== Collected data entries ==
- - -

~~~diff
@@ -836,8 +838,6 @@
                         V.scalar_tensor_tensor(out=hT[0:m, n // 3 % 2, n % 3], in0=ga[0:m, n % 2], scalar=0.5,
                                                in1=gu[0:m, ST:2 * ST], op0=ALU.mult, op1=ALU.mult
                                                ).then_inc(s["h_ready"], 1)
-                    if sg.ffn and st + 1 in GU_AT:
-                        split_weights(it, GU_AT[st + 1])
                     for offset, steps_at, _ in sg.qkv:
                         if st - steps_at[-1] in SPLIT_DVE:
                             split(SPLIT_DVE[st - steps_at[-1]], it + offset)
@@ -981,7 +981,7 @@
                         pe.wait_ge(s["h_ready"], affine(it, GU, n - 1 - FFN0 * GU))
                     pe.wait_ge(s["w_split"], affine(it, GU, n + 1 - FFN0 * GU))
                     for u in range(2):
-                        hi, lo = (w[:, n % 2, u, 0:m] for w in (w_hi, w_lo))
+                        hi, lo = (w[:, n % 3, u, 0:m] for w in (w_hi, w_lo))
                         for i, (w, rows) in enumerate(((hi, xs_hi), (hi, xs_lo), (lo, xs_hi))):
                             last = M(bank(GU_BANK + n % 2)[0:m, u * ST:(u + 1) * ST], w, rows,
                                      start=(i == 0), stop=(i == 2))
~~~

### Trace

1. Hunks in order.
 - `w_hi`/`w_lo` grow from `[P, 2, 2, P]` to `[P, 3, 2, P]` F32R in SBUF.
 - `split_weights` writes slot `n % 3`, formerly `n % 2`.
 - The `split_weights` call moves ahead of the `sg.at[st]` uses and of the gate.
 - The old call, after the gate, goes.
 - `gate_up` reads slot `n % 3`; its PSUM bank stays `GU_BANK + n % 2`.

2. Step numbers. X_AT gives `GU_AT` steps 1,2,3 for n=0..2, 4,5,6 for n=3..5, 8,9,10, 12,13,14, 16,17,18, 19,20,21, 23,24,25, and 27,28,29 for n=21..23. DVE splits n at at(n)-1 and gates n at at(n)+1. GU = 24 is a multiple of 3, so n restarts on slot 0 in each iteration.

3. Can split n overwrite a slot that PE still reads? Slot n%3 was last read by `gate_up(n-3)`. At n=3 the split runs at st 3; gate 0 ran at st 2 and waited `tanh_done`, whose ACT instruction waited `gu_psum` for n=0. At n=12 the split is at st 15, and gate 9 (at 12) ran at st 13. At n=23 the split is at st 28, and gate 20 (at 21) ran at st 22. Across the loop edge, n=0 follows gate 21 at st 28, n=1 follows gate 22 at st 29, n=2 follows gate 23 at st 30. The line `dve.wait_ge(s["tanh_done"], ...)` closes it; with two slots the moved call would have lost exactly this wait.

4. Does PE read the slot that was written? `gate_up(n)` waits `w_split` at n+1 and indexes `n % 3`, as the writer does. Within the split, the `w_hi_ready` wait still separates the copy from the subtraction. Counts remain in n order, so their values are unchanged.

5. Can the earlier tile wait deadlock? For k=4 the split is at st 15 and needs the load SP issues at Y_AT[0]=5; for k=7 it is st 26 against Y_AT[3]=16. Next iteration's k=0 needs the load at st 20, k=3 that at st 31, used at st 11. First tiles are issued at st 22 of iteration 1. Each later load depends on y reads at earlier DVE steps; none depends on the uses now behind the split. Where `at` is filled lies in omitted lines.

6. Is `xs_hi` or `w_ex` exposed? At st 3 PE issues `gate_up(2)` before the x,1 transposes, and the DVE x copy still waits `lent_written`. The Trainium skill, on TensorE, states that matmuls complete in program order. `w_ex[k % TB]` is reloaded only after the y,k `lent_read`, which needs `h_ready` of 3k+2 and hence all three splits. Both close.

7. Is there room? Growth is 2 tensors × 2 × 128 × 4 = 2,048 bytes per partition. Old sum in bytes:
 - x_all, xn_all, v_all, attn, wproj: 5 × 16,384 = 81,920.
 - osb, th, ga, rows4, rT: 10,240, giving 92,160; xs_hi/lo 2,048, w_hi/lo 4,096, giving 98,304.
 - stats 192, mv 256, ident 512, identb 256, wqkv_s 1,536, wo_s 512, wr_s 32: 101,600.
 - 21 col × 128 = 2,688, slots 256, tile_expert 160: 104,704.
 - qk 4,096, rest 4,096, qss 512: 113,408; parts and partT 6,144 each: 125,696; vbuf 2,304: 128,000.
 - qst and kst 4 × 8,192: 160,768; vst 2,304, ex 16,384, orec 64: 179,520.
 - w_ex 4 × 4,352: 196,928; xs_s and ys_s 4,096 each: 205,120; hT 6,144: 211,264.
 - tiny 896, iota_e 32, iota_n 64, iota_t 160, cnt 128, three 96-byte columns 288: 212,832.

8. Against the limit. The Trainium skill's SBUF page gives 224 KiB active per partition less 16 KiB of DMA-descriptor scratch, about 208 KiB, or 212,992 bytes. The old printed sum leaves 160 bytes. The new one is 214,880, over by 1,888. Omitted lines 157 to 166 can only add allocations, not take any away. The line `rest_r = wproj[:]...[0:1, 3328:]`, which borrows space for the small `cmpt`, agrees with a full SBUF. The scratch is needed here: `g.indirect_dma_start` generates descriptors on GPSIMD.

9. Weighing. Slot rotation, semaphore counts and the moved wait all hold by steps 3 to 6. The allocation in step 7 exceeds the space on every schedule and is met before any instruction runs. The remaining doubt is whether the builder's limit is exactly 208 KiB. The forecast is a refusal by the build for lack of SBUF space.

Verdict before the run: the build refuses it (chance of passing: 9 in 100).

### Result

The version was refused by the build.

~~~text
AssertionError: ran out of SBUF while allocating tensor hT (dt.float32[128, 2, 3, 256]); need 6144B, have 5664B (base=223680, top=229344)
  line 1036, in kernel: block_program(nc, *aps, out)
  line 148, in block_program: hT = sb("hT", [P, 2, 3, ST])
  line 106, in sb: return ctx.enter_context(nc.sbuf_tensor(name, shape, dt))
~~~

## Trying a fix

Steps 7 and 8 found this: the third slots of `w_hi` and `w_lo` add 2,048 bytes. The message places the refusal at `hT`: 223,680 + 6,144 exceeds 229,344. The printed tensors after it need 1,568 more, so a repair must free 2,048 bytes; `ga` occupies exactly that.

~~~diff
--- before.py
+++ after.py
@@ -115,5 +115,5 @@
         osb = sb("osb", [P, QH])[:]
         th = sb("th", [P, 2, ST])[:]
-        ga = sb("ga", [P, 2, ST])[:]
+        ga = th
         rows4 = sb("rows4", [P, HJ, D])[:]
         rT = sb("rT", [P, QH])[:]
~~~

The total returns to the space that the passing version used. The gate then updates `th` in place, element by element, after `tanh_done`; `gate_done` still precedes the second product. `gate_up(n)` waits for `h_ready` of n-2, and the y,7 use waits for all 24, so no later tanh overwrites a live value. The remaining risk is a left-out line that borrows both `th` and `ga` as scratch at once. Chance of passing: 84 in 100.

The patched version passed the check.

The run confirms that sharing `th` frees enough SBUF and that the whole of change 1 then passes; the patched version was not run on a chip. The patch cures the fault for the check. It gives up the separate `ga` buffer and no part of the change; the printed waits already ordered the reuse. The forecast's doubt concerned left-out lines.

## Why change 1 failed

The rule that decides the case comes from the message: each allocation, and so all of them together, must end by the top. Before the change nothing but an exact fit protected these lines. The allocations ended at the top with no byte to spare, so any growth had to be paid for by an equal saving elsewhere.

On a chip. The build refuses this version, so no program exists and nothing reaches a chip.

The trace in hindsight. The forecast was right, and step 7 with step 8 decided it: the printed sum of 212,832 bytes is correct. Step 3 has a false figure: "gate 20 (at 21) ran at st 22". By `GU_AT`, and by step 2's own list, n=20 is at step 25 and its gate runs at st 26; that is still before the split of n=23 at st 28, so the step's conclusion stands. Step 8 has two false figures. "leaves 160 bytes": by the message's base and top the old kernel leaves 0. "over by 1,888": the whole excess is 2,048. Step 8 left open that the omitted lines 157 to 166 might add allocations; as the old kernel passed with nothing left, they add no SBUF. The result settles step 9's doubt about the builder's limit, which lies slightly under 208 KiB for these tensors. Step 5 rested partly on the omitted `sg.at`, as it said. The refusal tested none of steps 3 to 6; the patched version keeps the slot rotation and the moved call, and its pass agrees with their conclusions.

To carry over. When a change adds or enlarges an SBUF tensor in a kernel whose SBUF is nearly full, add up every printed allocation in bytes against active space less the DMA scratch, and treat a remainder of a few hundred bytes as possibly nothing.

- - -

== Task brief ==
Using the data above, count the lines where "three" appears. Reply with the number only.

== Answer section ==
2